古都の情景に思いを馳せて。和歌に詠まれた地を巡る旅
撮影・河野 涼 文・齋藤優子
宇治|宇治川(うじがわ)・喜撰橋(きせんばし)
琵琶湖から大阪湾へと続く淀川の、主に京都府部分を宇治川という。喜撰橋は河岸と中州にかかる朱塗りの橋で、下をとうとうと水が流れる。宇治は平安貴族の別荘地だったとされ、網代木などを歌枕にたくさんの歌が詠まれた。『源氏物語』最終10帖の舞台でもある。
◆京都府宇治市宇治塔川
JR「宇治」駅から徒歩15分。
朝ぼらけ
宇治の川霧
たえだえに
あらはれわたる
瀬々の網代木
花の色の
折られぬ水に
こす棹の
しづくもにほふ
宇治の川長(かはをさ)
[解説]鎌倉時代の詩歌合(しいかあわせ)において、〝河上花〟という題に対して、定家が詠んだ一首。

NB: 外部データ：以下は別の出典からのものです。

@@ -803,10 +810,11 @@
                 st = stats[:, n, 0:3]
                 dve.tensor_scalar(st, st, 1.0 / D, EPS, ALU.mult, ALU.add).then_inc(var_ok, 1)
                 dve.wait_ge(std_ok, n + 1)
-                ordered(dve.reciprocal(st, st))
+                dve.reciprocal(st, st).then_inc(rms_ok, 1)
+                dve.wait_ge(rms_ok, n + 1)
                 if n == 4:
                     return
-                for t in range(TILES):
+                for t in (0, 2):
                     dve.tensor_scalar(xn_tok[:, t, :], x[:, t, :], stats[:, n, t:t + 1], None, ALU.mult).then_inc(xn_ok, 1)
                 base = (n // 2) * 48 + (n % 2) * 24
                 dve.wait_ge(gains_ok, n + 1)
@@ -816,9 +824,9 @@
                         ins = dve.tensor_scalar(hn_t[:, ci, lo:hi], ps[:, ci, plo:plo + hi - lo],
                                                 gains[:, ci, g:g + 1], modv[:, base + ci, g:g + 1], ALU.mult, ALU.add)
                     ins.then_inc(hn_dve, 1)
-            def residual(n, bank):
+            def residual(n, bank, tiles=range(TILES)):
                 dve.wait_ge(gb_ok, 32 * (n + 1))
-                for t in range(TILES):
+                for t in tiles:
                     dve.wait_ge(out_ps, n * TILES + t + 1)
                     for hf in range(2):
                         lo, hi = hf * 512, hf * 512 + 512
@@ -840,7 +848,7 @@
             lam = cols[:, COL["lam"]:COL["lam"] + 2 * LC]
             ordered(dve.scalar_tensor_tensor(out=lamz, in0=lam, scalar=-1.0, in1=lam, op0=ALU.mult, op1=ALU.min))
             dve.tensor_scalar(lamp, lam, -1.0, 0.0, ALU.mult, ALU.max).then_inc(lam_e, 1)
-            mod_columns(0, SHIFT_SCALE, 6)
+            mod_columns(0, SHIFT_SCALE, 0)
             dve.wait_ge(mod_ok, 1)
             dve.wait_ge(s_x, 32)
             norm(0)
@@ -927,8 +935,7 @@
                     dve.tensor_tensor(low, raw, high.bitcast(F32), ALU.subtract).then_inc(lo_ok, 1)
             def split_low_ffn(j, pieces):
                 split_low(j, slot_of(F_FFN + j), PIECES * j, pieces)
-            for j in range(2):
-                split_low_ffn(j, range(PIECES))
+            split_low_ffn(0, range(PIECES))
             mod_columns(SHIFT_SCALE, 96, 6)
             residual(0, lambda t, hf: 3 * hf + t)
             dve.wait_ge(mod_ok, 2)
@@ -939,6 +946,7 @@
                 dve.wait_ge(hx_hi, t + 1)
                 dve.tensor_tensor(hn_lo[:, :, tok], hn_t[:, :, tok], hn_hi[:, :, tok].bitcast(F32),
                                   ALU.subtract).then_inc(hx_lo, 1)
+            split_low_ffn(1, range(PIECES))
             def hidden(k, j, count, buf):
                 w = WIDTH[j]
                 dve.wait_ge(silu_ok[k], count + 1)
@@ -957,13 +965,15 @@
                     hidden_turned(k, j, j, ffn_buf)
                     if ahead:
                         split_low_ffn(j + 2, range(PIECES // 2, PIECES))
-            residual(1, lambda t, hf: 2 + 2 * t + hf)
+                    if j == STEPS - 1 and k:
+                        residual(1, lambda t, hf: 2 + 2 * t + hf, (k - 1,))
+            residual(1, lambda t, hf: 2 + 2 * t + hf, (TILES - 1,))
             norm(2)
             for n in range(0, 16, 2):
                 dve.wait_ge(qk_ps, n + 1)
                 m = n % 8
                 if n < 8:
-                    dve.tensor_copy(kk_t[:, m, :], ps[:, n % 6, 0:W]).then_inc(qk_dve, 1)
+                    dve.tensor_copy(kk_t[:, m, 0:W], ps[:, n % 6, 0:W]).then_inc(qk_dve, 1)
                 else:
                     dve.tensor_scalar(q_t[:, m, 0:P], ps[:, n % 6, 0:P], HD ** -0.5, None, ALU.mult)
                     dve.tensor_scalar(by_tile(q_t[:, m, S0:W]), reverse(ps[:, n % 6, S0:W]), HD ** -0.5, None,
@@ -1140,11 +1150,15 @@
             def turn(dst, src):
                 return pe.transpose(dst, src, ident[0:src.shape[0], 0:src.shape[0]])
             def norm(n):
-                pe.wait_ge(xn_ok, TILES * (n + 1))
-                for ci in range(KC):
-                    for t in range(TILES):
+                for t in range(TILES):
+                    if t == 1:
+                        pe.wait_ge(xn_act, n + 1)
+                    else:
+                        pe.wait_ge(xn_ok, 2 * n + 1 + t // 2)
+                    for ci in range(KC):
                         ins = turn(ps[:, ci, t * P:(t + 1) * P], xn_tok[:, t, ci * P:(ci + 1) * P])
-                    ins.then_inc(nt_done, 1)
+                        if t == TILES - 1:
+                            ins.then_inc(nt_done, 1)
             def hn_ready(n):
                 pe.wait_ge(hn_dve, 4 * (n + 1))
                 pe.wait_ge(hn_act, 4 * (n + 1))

「大沢池の水面に映る菊を詠んだ歌もこの歌もそうですが、花を花そのものとともに、水を介して間接的に捉えているのが印象的です」
上賀茂|上賀茂神社(かみがもじんじゃ)
神代の昔、本殿の北北西に位置する神山に、賀茂別雷大神(かもわけいかづちのおおかみ)が降臨したことを起源とする古い神社。それだけに境内を流れる“ならの小川”など、多くの和歌に詠まれており、紫式部が詠んだ片岡社(かたおかのやしろ)は縁結びの神様としても有名。毎年4月には和歌の宴が行われる。
◆京都市北区上賀茂本山339
TEL.075・781・0011
開門8時30分~17時
京都市バス4系統「上賀茂神社前」下車すぐ。
ほととぎす
声待つほどは
片岡の
杜のしづくに
立ちや濡れまし
神山の
春のかすみや
ひと知らに
哀れをかくる
しるしなるらむ
[現代語訳]神山にかかっている春のかすみよ。それは、私たちの知らないうちに神が憐れみをかけ、愛情を寄せてくれているしるしなのだろう。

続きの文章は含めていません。